**AIM OF THE EXERCISE:** In the records below, the line with "last = chunk(n, c)" opens the range and the line with "pe.wait_ge(h1_dve, 2 *" closes it; print that range exactly and nothing else.

(Records from a data source)
◇ ◇ ◇ ◇ ◇
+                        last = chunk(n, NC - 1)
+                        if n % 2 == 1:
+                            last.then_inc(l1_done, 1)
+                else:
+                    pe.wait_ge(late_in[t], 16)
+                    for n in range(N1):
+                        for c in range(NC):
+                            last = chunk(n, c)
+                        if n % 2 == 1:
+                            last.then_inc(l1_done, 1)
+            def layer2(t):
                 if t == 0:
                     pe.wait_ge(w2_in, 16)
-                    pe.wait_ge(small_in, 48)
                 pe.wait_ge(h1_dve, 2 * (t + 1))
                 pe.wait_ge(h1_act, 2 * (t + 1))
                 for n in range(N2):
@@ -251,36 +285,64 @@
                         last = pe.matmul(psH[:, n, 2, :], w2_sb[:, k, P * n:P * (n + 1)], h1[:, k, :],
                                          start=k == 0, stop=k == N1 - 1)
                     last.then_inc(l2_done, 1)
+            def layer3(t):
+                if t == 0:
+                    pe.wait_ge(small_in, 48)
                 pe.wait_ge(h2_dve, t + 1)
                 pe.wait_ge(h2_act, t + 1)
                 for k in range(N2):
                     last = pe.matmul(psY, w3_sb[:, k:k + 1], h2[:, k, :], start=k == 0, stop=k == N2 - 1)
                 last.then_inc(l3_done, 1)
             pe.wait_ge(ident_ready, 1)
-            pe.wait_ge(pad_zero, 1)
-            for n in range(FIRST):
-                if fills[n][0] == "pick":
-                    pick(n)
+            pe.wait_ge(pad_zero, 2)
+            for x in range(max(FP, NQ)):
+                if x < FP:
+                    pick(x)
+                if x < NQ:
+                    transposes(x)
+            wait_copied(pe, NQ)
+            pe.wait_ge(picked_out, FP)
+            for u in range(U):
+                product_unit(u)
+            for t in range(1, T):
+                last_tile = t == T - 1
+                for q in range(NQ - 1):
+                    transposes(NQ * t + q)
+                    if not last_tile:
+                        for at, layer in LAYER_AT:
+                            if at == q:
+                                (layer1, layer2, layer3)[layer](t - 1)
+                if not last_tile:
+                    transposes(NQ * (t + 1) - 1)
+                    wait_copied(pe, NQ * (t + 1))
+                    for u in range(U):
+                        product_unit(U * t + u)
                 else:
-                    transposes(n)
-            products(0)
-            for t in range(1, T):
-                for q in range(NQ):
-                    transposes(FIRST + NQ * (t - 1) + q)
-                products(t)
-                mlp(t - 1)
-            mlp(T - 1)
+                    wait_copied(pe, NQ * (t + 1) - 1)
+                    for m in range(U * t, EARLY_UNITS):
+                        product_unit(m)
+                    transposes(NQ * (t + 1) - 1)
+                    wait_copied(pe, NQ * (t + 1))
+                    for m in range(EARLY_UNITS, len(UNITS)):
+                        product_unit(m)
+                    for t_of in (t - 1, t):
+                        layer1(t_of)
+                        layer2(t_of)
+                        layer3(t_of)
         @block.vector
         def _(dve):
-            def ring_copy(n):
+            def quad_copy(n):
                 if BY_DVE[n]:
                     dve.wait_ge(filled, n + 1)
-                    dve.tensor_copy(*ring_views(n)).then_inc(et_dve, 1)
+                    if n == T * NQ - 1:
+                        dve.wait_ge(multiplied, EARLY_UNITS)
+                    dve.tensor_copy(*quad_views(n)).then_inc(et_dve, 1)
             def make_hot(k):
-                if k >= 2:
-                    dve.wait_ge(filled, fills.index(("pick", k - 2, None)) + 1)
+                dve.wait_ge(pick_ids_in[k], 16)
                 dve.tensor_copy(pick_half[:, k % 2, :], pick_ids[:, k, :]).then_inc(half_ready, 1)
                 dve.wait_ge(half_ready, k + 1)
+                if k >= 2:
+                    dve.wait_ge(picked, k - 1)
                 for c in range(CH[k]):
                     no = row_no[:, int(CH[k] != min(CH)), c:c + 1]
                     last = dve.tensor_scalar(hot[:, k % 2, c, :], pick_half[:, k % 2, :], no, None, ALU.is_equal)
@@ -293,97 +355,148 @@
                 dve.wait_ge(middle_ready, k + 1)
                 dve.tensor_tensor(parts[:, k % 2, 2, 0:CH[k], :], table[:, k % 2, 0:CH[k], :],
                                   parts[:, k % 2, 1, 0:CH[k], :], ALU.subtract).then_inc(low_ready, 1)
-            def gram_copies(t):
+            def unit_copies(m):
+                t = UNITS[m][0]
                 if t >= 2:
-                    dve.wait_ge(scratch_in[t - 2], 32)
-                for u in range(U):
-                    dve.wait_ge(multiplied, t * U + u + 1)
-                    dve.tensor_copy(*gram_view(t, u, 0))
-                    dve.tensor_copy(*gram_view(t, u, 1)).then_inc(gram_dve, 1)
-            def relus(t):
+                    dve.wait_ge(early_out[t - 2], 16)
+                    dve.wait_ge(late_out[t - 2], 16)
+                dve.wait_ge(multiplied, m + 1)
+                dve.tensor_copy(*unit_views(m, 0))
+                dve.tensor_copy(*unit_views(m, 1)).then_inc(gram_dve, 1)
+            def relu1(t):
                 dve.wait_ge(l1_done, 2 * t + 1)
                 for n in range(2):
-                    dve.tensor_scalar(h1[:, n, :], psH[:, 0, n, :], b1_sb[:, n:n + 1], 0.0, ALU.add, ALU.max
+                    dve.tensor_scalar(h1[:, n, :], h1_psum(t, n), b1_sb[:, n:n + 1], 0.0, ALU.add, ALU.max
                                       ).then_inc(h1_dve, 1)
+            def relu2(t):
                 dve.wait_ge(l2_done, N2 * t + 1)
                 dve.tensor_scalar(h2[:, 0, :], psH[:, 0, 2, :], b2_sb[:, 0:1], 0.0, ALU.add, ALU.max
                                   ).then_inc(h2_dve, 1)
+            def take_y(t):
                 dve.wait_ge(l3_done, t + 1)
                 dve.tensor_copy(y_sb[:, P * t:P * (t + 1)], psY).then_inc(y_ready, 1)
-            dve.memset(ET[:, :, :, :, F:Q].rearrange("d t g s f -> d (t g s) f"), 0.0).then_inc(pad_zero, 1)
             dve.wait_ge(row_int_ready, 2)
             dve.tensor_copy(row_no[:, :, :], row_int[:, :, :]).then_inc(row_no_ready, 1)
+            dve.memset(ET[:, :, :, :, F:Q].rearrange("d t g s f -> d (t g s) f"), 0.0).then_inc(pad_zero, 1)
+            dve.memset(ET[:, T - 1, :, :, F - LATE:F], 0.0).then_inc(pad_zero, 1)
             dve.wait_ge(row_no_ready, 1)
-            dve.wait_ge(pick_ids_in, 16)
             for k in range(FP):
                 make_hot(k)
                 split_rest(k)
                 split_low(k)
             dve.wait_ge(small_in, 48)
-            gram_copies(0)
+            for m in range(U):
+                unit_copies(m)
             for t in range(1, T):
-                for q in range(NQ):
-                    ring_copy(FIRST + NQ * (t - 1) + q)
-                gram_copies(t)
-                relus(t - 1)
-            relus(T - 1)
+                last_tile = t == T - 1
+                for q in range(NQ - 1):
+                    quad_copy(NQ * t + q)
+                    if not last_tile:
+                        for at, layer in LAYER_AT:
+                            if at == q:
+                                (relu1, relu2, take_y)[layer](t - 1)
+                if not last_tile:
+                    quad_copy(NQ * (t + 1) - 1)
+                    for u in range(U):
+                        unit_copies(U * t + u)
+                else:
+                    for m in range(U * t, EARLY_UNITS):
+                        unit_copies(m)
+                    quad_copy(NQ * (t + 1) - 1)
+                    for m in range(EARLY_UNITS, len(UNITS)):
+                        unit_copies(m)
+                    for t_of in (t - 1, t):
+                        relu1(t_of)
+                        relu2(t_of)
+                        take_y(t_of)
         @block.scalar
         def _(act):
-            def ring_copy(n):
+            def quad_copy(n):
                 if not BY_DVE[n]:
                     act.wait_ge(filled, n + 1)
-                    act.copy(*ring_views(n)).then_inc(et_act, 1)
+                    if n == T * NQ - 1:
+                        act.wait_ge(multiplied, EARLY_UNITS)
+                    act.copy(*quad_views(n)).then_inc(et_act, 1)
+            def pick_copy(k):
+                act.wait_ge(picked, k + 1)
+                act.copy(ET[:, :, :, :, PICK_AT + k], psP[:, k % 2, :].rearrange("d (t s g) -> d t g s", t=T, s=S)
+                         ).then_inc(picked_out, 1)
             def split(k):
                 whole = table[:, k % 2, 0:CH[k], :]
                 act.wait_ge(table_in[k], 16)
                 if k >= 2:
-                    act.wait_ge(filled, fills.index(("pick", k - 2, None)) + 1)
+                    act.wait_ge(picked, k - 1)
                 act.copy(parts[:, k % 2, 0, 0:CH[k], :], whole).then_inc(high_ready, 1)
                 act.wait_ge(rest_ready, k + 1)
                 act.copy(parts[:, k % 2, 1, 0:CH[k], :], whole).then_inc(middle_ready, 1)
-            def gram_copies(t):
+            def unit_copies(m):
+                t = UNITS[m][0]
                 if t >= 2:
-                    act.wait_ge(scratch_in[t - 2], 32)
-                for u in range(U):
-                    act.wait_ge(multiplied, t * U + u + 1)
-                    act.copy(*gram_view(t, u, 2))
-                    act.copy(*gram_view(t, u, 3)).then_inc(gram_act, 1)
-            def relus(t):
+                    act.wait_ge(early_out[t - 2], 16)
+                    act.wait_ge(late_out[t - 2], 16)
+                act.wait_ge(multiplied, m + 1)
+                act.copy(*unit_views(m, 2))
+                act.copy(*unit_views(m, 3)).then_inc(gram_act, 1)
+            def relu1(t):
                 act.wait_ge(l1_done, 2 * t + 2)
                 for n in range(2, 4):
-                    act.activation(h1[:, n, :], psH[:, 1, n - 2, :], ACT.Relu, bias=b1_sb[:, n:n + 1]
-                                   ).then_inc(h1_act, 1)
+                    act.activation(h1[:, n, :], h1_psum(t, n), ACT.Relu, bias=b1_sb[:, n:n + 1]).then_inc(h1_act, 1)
◇ ◇ ◇ ◇ ◇
**SOLUTION:**
+                            last = chunk(n, c)
+                        if n % 2 == 1:
+                            last.then_inc(l1_done, 1)
+            def layer2(t):
                 if t == 0:
                     pe.wait_ge(w2_in, 16)
-                    pe.wait_ge(small_in, 48)
                 pe.wait_ge(h1_dve, 2 * (t + 1))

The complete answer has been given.